I recently attended a conference at Harvard Medical School on big data and translational medicine.  Translational medicine is the discipline that links scientific discovery (bench insights) to patient care (at the bedside, hence the term that is sometimes used..."bench to bedside").  The general idea is that we never have a truly clean slate of health.  We are conceived, born, live our lives and eventually die.  During this time, we are in a constant state of change. While we have  a solid set of genes in our personal genetic code, they are under considerable pressure from other elements such as regulatory genes and epigenetic signals that are influenced by an individual's internal and external environment.  Some of the changes wrought by these elements are permanent and others are transient but either way, they affect the expression of the our genes in real time throughout our lives and constantly nudge us towards disease.  Add to the mix DNA repair mechanisms that also become less effective as we age, and the scene is set for our gradual demise from before we are even born. At any given time, we have a number of mutations and damaged physiological systems that do not constitute enough for overt disease.  Over time, these effects multiple and at some point we will experience a symptom or two and eventually, a diagnosis.  By the time the symptoms appear, the disease has become quite complex and pervasive, and because of this it is much more difficult to treat. If it could be caught in the earlier stages where there are fewer factors involved, and fewer compensatory systems triggered, it could potentially be nipped in the bud. This is one major goal of translational medicine- to identify the unique signals that show disease or disease risk at a stage where treatment is likely to be more targeted and more successful.

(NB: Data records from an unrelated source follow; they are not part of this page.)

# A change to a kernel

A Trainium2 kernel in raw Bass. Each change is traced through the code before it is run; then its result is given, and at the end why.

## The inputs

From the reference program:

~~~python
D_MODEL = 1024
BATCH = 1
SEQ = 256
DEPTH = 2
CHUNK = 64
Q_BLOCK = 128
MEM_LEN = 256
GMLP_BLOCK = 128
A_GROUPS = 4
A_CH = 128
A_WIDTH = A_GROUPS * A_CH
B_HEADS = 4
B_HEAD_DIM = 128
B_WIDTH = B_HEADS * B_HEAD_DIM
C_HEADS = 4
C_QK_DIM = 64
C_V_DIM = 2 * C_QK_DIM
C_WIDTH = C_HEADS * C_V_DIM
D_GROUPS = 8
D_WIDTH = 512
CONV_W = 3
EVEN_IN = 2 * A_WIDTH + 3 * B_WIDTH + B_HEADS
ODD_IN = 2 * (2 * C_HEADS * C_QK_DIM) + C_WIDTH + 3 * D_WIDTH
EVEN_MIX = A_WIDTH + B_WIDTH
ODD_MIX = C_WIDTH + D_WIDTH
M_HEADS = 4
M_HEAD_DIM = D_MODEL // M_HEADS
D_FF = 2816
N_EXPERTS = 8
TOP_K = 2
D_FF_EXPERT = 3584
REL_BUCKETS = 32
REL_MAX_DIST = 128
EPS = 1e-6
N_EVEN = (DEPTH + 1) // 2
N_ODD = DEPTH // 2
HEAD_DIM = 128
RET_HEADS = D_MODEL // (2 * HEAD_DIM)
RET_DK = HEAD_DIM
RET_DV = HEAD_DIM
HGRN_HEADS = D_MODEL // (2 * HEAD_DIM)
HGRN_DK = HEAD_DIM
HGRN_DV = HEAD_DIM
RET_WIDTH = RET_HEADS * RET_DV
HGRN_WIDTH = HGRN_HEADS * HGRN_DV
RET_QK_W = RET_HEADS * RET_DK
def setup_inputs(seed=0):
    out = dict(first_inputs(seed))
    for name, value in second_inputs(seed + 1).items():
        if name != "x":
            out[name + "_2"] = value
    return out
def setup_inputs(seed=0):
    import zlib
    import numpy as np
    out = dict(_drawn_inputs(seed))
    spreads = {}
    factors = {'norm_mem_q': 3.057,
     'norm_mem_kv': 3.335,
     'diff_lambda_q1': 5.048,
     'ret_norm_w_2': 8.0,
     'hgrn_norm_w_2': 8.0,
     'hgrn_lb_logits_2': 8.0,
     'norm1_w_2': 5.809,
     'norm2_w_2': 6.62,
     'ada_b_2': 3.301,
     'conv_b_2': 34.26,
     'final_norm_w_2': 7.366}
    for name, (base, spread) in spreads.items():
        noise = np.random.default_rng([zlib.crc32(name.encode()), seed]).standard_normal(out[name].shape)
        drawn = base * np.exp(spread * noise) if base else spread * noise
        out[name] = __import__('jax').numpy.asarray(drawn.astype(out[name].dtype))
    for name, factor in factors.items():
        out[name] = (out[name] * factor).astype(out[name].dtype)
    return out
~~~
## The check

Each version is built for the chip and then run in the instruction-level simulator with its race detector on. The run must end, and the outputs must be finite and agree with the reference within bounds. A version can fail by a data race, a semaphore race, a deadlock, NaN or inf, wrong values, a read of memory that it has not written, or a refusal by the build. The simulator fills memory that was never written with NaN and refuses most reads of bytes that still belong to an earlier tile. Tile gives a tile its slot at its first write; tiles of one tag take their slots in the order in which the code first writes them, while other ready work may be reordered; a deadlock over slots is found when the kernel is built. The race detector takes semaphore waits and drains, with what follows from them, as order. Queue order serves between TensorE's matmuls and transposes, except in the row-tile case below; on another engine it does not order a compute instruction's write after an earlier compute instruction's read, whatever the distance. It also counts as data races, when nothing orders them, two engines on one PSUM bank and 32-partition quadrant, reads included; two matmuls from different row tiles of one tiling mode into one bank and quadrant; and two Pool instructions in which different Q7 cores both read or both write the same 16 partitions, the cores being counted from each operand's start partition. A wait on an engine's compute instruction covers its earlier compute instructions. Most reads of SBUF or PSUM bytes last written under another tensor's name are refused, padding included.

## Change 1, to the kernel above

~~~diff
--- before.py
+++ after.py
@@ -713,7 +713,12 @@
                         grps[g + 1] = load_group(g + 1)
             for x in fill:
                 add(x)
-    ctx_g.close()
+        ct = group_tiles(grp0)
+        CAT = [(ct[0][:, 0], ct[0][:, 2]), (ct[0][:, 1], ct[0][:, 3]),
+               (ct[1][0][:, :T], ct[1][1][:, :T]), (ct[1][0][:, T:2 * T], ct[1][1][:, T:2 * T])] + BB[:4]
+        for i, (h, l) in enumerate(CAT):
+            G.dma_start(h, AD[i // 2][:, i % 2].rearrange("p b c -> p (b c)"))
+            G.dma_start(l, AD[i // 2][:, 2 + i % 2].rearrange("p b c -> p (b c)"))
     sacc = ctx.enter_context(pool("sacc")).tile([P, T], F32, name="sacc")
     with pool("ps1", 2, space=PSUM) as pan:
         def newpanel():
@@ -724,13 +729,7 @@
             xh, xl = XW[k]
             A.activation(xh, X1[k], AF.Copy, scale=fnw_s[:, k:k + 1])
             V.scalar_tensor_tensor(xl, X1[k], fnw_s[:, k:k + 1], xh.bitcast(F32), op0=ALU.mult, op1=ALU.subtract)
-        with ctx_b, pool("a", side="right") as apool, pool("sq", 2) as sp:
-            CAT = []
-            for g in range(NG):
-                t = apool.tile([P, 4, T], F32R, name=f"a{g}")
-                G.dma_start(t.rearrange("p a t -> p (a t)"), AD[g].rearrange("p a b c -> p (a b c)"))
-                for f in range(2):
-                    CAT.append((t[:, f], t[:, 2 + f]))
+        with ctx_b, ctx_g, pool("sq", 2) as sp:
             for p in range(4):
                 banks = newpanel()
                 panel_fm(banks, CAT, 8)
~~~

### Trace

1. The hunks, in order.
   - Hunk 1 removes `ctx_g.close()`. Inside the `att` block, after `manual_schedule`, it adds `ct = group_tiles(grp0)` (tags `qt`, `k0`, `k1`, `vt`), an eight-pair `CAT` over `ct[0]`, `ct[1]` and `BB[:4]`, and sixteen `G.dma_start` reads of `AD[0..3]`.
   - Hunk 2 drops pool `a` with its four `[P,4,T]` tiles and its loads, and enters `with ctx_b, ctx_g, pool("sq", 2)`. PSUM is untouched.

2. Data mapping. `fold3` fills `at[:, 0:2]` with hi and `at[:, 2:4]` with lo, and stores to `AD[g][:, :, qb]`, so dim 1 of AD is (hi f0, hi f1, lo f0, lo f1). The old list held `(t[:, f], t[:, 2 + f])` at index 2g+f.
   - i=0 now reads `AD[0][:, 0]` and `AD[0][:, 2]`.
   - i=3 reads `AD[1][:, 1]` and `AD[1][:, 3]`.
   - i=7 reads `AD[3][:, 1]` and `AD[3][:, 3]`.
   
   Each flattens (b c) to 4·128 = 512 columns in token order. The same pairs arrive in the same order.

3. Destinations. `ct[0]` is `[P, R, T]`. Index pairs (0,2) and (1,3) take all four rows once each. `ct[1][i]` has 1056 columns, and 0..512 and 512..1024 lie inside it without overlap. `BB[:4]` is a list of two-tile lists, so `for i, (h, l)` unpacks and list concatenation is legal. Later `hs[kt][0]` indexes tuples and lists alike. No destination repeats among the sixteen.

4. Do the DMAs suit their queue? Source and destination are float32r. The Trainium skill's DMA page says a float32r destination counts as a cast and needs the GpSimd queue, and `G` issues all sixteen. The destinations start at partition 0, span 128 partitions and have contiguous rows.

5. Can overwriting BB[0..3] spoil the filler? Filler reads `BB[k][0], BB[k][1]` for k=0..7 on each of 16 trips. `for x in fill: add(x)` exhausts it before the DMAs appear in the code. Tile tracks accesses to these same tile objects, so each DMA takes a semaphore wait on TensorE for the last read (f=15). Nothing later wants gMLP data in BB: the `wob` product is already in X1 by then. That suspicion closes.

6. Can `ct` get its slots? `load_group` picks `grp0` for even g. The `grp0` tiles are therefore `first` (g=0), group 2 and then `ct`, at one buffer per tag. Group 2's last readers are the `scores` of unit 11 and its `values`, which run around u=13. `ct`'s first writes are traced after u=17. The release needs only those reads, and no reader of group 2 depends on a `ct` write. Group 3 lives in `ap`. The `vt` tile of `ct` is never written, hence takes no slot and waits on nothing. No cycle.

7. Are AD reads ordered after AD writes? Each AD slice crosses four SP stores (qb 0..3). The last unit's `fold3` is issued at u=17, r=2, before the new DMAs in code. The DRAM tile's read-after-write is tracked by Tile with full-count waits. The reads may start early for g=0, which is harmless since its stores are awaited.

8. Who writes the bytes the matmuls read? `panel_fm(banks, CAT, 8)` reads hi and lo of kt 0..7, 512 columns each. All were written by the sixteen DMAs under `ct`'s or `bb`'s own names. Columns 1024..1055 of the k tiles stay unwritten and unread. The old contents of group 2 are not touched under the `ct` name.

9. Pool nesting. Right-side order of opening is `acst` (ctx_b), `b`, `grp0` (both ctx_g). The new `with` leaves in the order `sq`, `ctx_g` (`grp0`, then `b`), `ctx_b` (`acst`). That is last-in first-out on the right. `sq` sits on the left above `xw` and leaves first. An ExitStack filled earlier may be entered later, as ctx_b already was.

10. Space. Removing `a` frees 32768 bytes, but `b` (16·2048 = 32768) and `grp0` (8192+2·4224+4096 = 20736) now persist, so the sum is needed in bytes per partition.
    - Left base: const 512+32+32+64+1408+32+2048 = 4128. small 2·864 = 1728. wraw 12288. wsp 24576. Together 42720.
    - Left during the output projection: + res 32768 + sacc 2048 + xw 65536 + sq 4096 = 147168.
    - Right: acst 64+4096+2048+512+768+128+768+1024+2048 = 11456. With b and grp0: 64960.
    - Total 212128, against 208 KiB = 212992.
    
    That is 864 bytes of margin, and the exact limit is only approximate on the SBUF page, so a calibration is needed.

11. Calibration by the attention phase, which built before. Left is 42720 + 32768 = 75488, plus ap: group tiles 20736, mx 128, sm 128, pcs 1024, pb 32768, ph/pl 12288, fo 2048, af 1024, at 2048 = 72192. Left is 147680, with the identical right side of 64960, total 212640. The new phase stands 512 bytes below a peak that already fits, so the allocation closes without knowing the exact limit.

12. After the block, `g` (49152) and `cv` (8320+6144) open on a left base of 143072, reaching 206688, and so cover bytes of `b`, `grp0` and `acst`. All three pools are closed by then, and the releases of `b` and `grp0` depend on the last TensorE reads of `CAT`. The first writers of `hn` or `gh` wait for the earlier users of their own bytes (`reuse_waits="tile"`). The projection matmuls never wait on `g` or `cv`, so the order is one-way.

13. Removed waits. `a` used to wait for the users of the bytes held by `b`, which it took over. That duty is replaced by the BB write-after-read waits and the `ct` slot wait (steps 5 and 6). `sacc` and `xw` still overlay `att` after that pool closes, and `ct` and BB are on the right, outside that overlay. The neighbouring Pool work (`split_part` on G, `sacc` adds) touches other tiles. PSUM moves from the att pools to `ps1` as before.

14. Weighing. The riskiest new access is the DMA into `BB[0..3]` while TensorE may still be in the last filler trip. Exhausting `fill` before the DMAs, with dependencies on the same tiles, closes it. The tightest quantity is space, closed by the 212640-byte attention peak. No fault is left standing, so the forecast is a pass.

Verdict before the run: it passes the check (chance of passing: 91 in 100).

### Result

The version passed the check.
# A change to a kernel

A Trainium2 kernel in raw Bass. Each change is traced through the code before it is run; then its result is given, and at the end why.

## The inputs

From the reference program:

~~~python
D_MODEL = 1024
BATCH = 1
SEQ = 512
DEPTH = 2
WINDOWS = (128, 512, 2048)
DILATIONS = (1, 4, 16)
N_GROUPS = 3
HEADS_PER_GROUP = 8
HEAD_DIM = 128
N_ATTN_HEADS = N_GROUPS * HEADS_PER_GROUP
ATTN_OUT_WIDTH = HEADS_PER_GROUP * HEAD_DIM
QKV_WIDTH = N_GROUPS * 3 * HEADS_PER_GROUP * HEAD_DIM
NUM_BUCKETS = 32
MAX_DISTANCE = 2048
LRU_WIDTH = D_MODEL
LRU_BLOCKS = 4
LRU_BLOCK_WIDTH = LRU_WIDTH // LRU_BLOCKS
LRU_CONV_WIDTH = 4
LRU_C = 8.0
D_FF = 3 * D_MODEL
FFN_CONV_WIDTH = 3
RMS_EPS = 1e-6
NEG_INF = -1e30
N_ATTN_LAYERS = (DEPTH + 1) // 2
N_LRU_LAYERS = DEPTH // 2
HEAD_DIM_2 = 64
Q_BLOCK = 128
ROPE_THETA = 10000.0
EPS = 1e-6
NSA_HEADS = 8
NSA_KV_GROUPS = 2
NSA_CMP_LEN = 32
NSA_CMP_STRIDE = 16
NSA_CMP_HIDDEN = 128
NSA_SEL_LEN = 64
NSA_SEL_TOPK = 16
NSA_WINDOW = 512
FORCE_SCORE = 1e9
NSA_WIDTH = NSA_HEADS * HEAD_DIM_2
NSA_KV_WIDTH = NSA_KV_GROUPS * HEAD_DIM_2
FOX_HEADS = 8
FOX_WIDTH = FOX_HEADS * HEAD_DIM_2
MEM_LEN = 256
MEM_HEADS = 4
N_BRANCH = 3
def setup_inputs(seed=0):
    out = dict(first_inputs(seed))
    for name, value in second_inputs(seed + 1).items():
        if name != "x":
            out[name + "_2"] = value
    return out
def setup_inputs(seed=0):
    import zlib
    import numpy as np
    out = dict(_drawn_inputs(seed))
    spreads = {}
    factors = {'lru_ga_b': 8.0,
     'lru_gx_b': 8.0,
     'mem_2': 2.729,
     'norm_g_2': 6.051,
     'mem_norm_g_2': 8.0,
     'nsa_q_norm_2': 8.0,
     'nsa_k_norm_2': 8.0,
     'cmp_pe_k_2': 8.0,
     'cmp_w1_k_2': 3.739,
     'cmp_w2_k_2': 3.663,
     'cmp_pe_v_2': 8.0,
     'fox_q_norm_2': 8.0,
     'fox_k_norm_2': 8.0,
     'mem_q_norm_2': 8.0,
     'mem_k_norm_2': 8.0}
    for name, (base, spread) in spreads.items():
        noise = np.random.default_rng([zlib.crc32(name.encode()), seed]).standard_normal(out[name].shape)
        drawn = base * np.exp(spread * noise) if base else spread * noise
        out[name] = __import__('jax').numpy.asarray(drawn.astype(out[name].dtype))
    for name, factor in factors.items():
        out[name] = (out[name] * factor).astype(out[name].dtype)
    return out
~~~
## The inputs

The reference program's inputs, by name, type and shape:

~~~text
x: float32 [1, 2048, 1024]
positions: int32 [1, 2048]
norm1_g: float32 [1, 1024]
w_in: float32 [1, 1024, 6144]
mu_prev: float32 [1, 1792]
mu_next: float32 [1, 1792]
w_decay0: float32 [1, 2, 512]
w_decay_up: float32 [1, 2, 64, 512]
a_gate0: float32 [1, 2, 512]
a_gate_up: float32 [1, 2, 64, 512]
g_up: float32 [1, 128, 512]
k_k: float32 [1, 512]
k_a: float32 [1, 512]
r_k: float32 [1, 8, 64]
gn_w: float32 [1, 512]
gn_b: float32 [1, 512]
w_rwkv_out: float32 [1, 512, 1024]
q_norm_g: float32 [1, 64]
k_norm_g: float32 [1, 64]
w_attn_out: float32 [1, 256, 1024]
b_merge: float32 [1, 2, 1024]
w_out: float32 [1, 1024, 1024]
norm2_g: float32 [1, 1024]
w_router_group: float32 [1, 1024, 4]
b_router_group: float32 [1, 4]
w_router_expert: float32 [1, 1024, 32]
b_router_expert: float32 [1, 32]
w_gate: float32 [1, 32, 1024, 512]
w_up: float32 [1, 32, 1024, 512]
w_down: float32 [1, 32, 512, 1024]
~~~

Everything above is old news, but the conference revealed exciting new directions for translational medicine.  For the first time, I have hope that personalized medicine is really starting to become a reality.  Large data sets are being collected, not by physicians or pharmaceutical companies, but by patients.  Over 95% of these patients are allowing their data to be used for massive projects that will attempt to connect early signs and symptoms with the risk of various chronic diseases.  Linking seemingly insignificant phenotypic changes to chronic disease development will eventually allow serious diseases to be detected before they become fully fledged and more entrenched.  For instance, already we know that slow blink rate is related to Parkinson's Disease and this can be used as a flag to look for additional symptoms in patients who are at risk of  Parkinson's.  Whether medicines can be developed and given to patients at these very early stages remains to be seen, but a critical step is incorporating some of these phenotypic or 'patient-reported-outcomes' (PROs) into clinical trials so that the more subtle signs associated with disease can be used to monitor effectiveness of treatments in early stages.  Big data is crucial here, and that patients are willing to share their data at such an unprecedented rate is remarkable.  I have had ideas about epigenetic disease triggers, PROs as trial endpoints, and very early disease intervention for many years, and to see it start to come together as translational medicine is absolutely thrilling to me.
I believe we are on the edge of a precipice and that this science will now begin to accelerate on a logarithmic scale.  Astra Zeneca just signed a nice deal with PatientsLikeMe, which is a strong indication that personalized medicine is about to go mainstream.  I can't image a more exciting time to be in healthcare.  Now, if we can also figure out the economics of the system and make that work in favor of the patient versus the insurers, we would be firmly on the path to better health for all.